Russian Federation Senator from Stavropol Krai
- Incumbent
- Assumed office 11 November 2020
- Preceded by: Sergey Melikov
- In office 17 August 2012 – 27 September 2019
- Preceded by: Yelena Sagal
- Succeeded by: Sergey Melikov

Deputy Chairman of the Government of Stavropol Krai
- In office 1 November 2019 – 11 November 2020
- Preceded by: Irina Kulvaldina
- Succeeded by: Sergey Durbovin

Member of the Duma of Stavropol Krai
- In office 12 April 2001 – 17 August 2012

Personal details
- Born: Mikhail Aleksandrovich Afanasov 15 June 1953 (age 72) Yessentuki, Russia, Soviet Union
- Party: United Russia

= Mikhail Afanasov =

Russian politician (born 1953)

Mikhail Aleksandrovich Afanasov (Михаил Александрович Афанасов; born on 15 June 1953), is a Russian politician, and economist, who is currently the Senator from Stavropol Krai on Executive Authority since 11 November 2020.

As he already served as the Senator from 2012 to 2019, he served as the Deputy Chairman of the Government of the Stavropol Krai from 2019 to 2020.

He is a PhD in economics in 2004.

==Biography==

Mikhail Aleksandrovich Afanasov was born on 15 June 1953 in the city of Yessentuki, Stavropol Krai.

In 1979, he graduated from the Stavropol Agricultural Institute with a degree in economist-organizer of agricultural production.

He started his professional career as a car mechanic, then worked as an engineer and site manager.

In 1995, he founded the production and financial group of companies "MiG" in Yessentuki, and took the position of chairman of the board of directors in it.

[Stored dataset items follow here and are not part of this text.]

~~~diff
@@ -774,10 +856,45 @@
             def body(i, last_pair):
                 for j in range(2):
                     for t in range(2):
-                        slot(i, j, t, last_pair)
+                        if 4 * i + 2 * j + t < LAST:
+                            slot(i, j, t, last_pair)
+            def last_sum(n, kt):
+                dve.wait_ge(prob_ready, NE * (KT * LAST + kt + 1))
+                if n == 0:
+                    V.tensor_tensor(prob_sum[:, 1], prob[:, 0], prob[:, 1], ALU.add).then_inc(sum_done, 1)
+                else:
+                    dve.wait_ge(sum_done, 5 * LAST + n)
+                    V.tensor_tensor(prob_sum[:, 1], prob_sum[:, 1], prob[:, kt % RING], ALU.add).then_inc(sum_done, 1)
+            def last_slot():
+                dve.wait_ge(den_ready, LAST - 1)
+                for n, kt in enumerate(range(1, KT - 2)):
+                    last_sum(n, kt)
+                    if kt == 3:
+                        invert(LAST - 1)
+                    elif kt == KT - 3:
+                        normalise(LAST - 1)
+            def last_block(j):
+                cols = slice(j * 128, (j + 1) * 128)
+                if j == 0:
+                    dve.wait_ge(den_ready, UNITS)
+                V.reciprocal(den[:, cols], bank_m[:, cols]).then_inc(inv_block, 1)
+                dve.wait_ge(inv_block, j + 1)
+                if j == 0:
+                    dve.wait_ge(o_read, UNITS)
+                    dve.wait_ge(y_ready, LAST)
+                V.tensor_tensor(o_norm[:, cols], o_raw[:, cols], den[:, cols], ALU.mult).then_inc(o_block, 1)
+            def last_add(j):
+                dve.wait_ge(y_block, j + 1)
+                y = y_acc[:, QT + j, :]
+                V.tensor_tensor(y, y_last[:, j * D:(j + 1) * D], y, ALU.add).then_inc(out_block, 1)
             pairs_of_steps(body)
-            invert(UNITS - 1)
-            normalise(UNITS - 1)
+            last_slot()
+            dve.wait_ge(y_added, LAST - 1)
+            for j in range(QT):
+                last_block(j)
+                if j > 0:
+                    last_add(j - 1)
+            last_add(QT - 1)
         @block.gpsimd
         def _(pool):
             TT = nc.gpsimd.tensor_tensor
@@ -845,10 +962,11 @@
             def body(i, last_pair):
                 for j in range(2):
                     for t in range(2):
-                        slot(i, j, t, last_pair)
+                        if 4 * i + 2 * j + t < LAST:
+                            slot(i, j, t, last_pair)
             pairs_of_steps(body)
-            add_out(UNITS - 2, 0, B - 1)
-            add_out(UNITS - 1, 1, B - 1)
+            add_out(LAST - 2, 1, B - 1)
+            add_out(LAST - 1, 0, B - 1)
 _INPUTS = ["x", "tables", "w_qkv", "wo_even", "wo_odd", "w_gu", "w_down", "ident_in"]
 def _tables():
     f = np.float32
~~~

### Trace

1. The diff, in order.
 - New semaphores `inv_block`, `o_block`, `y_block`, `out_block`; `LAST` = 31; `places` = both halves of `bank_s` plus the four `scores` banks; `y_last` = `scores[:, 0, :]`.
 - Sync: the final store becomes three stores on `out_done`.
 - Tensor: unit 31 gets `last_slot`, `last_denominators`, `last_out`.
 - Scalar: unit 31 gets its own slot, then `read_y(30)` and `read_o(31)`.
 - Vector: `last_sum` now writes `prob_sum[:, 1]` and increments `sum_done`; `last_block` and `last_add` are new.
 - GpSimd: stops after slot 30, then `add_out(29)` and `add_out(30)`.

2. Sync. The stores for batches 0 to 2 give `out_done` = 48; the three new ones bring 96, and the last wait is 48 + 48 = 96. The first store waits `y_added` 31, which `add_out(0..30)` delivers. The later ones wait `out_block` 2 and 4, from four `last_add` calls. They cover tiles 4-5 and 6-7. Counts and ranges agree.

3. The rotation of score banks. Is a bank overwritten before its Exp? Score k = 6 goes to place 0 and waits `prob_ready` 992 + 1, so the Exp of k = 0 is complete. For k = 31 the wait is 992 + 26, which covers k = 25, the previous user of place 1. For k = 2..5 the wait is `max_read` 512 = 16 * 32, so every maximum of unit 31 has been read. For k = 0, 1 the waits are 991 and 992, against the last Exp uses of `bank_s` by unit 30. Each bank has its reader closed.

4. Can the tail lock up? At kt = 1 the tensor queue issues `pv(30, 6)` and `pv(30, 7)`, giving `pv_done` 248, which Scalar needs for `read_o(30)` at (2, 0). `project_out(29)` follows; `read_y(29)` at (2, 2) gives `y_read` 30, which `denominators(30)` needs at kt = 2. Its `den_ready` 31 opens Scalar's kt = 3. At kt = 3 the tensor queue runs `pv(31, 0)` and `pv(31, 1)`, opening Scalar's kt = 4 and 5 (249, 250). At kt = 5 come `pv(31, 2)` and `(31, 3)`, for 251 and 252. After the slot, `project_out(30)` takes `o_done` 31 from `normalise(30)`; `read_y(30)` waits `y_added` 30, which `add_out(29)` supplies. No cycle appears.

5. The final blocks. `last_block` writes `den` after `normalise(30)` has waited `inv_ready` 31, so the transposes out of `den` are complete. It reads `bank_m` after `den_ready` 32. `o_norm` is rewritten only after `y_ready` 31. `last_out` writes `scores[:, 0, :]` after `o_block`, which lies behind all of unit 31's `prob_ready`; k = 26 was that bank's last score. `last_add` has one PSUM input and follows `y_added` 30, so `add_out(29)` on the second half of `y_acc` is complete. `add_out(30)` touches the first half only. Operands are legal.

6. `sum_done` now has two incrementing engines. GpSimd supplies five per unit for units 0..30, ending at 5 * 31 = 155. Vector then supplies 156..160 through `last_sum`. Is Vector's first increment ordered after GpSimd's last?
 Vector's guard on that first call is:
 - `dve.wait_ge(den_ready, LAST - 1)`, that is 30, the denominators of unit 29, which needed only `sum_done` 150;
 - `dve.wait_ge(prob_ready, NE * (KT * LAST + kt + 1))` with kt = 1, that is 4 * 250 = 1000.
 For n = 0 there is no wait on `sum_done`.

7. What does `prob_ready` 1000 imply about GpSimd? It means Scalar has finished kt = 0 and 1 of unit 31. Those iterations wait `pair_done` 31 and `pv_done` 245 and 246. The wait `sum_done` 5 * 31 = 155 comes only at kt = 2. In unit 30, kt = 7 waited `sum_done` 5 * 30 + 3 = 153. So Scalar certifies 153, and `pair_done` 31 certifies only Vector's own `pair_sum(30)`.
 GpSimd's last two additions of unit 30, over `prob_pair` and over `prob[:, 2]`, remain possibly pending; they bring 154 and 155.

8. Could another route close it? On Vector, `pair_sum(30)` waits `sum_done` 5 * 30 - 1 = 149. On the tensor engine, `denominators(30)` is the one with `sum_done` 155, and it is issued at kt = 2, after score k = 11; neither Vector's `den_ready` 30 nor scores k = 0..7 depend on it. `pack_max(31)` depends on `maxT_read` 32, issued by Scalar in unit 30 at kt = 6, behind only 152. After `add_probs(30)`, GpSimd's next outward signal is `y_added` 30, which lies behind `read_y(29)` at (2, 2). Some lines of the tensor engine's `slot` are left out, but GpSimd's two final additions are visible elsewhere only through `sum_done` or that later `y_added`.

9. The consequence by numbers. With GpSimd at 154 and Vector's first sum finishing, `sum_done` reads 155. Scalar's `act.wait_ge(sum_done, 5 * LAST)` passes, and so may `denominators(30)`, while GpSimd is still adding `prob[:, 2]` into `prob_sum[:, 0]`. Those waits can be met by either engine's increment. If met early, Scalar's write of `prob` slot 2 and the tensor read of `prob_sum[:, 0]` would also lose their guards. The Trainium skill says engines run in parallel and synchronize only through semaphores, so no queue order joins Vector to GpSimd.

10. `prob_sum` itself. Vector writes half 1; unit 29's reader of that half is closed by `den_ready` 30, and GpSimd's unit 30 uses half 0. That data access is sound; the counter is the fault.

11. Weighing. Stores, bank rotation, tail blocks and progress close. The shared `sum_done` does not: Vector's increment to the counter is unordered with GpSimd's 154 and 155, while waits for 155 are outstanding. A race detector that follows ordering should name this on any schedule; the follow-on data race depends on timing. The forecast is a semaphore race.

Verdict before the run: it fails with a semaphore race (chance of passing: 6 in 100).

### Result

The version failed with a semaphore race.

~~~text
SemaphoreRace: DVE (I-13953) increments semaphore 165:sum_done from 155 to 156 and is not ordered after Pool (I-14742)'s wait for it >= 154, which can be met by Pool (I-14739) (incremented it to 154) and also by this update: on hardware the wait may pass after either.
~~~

In 2001, he was elected to the Duma of Stavropol Krai of the 3rd convocation, and in 2007, during the elections to the Duma of the 4th convocation, his single-mandate constituency became the only one in the region where the regional list of United Russia received more votes than the list of A Just Russia ". As a member of parliament, he served on the Committee on Budget, Taxes and Financial and Credit Policy. He was awarded with a medal and a diploma of the laureate of the V. Svyatoslav Fedorov "For noble thoughts and worthy deeds" in May 2002, and the medal "For services to the Stavropol Territory", "Tersk Cossack Cross of General Ermolov", and the honorary medal "For achievements in environmental protection.".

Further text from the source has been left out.